Medical schools needed to prepare young doctors to practise in an increasingly complex healthcare scene with changing patient and public expectations, and increasing demands from employing authorities.
Professor Dr Tim Neild of Flinders University School of Medicine, Australia, stated this while addressing the opening session of a 5-day international workshop on "Integrated Outcomes Based Teaching and Learning Concepts" here at the University of Health Sciences (UHS) on Tuesday.
This is sixth international workshop arranged by UHS, which aims at capacity building of the medical faculty of the province. Master trainers from various medical and dental colleges as well as institutions of the Punjab are participating in the workshop.
Professor Dr Tim Neild maintained that outcome-based education offered many advantages as it emphasised relevance in the curriculum and accountability, and could provide a clear and unambiguous framework for curriculum planning which had an intuitive appeal. He further said that outcome-based education (OBE) encouraged the teacher and student to share responsibility for learning and it could guide student assessment and course evaluation.
Earlier, explaining the concept of OBE, he said that it was an approach to education in which decisions about the curriculum were driven by the outcomes the students should display by the end of the course. "It is a performance-based approach at the cutting edge of curriculum development, offering a powerful and appealing way of reforming and managing medical education," he said, adding that emphasis was on the product - what sort of doctors would be produced - rather than on the educational process.
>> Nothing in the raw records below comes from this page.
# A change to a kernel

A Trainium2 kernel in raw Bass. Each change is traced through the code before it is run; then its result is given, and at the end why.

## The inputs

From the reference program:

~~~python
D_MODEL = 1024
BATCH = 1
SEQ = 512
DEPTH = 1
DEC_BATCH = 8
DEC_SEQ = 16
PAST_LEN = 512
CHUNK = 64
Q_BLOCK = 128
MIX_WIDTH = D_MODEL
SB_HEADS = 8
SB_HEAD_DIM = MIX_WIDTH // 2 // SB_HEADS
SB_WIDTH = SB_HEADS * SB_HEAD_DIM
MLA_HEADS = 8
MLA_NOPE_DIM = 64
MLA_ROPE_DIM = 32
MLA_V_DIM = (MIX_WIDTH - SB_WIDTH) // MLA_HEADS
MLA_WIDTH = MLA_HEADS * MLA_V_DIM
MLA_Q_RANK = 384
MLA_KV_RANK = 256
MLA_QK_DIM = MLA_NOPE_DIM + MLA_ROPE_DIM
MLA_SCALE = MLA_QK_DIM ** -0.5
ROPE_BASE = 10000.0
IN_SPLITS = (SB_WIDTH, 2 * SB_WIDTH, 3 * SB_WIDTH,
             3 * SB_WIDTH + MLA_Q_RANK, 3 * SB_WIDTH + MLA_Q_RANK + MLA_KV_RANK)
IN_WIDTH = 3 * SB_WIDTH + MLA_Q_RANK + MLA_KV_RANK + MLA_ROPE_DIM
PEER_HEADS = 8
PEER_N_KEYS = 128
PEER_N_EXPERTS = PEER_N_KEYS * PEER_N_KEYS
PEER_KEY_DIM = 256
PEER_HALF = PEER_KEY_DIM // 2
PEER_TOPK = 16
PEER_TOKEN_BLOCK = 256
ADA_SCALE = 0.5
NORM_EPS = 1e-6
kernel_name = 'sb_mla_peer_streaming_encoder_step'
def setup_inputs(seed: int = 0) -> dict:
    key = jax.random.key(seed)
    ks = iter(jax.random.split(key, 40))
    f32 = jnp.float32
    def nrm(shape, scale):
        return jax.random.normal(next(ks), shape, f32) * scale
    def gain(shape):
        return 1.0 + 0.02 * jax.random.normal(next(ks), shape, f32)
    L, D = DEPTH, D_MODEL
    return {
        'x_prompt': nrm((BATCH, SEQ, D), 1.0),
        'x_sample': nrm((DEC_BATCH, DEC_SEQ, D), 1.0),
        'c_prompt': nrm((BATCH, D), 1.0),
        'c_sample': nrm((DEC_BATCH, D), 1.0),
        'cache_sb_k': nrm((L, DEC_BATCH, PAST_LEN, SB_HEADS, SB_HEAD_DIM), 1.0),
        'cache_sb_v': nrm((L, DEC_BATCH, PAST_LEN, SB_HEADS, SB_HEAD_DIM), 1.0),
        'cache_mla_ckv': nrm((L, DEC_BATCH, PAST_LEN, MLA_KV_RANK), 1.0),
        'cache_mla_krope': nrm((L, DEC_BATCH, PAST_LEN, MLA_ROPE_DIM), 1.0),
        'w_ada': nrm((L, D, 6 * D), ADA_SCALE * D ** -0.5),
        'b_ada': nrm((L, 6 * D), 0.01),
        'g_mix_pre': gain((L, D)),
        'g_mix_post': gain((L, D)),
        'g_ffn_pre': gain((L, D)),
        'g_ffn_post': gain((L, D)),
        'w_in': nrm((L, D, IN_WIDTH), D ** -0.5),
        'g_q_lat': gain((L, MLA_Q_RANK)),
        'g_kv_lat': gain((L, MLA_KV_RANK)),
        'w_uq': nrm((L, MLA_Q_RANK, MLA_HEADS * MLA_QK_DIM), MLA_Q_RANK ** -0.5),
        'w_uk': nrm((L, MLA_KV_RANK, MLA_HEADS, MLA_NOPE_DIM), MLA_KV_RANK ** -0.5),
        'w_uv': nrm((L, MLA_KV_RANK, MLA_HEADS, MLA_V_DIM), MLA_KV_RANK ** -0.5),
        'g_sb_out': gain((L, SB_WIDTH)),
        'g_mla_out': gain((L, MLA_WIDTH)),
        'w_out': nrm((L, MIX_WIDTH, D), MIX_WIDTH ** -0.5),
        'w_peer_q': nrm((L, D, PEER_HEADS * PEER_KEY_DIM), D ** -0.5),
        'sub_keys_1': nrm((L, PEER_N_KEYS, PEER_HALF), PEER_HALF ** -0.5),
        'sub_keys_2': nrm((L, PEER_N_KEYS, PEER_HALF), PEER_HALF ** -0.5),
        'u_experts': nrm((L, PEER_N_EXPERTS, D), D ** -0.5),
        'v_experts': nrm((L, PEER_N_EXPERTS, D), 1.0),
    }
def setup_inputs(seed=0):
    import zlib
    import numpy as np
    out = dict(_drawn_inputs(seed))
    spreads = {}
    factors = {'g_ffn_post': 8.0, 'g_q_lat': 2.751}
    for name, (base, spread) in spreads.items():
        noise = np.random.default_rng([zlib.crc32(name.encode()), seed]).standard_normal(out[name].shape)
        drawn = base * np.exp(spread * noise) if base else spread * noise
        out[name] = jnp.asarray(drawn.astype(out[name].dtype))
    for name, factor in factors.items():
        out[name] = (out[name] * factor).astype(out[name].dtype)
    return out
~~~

Dr Tim Neild also stated that in OBE the educational outcomes were clearly and unambiguously specified. These determined the curriculum content and its organisation, the teaching methods and strategies, the courses offered, the assessment process, the educational environment and the curriculum timetable.
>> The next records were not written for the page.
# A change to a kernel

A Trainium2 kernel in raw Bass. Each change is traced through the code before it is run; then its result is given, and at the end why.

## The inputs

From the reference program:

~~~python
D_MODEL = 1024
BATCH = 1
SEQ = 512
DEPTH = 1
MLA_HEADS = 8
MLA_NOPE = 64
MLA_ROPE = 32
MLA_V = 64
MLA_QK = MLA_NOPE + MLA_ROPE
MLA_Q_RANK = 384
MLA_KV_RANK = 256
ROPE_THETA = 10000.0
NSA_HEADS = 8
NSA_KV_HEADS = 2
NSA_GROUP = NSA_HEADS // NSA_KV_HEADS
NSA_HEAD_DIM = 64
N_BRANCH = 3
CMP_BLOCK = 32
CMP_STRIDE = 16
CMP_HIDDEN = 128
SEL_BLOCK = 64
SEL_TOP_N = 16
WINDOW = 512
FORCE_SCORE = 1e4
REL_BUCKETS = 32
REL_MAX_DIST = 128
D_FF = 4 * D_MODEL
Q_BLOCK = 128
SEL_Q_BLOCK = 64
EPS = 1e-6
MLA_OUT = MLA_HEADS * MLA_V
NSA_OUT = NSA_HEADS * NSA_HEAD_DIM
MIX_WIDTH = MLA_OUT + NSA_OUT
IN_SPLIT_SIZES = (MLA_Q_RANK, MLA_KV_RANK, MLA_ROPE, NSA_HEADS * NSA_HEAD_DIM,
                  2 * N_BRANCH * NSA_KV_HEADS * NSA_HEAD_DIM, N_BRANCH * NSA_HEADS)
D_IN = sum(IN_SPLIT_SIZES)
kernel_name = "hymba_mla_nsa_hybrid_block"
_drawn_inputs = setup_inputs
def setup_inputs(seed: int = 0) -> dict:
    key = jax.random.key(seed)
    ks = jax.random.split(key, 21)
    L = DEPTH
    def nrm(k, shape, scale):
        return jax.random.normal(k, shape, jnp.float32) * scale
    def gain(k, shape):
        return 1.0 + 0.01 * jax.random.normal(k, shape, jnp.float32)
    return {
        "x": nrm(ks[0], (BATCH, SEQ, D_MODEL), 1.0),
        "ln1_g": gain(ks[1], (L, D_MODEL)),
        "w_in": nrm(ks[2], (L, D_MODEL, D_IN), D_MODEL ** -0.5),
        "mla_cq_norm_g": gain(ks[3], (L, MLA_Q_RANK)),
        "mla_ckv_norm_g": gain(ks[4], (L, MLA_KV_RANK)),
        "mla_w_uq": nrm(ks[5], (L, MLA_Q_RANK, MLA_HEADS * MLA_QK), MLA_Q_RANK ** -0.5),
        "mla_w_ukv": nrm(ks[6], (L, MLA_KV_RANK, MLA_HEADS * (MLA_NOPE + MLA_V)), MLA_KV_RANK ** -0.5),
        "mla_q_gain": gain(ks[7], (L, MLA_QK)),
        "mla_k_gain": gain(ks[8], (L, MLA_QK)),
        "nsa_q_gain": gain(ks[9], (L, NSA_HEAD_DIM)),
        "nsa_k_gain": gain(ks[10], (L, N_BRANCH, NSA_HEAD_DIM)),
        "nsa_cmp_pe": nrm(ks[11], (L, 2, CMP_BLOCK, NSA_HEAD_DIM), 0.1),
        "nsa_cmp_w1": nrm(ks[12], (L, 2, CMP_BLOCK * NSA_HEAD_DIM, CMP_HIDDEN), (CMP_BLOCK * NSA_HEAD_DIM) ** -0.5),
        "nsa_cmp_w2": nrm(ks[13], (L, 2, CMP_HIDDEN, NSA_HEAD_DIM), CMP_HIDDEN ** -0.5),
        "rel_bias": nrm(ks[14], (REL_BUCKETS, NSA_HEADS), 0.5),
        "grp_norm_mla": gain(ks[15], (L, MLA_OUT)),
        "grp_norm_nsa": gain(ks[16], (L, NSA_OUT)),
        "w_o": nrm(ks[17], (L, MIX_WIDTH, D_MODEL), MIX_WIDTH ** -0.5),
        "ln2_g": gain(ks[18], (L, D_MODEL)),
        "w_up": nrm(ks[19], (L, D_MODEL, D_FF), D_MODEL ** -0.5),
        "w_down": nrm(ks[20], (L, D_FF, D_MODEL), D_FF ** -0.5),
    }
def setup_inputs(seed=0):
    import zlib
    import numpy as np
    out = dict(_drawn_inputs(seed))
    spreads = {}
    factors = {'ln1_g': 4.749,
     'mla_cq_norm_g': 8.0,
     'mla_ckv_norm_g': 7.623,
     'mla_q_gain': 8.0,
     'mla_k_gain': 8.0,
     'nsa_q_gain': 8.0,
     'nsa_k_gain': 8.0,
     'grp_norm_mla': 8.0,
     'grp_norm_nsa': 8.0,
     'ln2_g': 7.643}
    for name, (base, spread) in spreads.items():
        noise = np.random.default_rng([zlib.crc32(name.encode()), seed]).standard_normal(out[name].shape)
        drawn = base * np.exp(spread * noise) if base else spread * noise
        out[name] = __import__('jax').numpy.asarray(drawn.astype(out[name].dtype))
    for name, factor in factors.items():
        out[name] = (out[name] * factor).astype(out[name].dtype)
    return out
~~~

UHS vice-chancellor Professor M.H. Mubbashar said that if medical professionals of international quality were to be produced, then centre to this change was the introduction of professional development programmes and setting up of award and accreditation schemes at both individual and institutional levels. This would promote modernisation of medical education and medical careers, he opined.
Professor Mubbashar congratulated the participants on setting up departments of medical education in their colleges and conducting 33 workshops for other faculty members.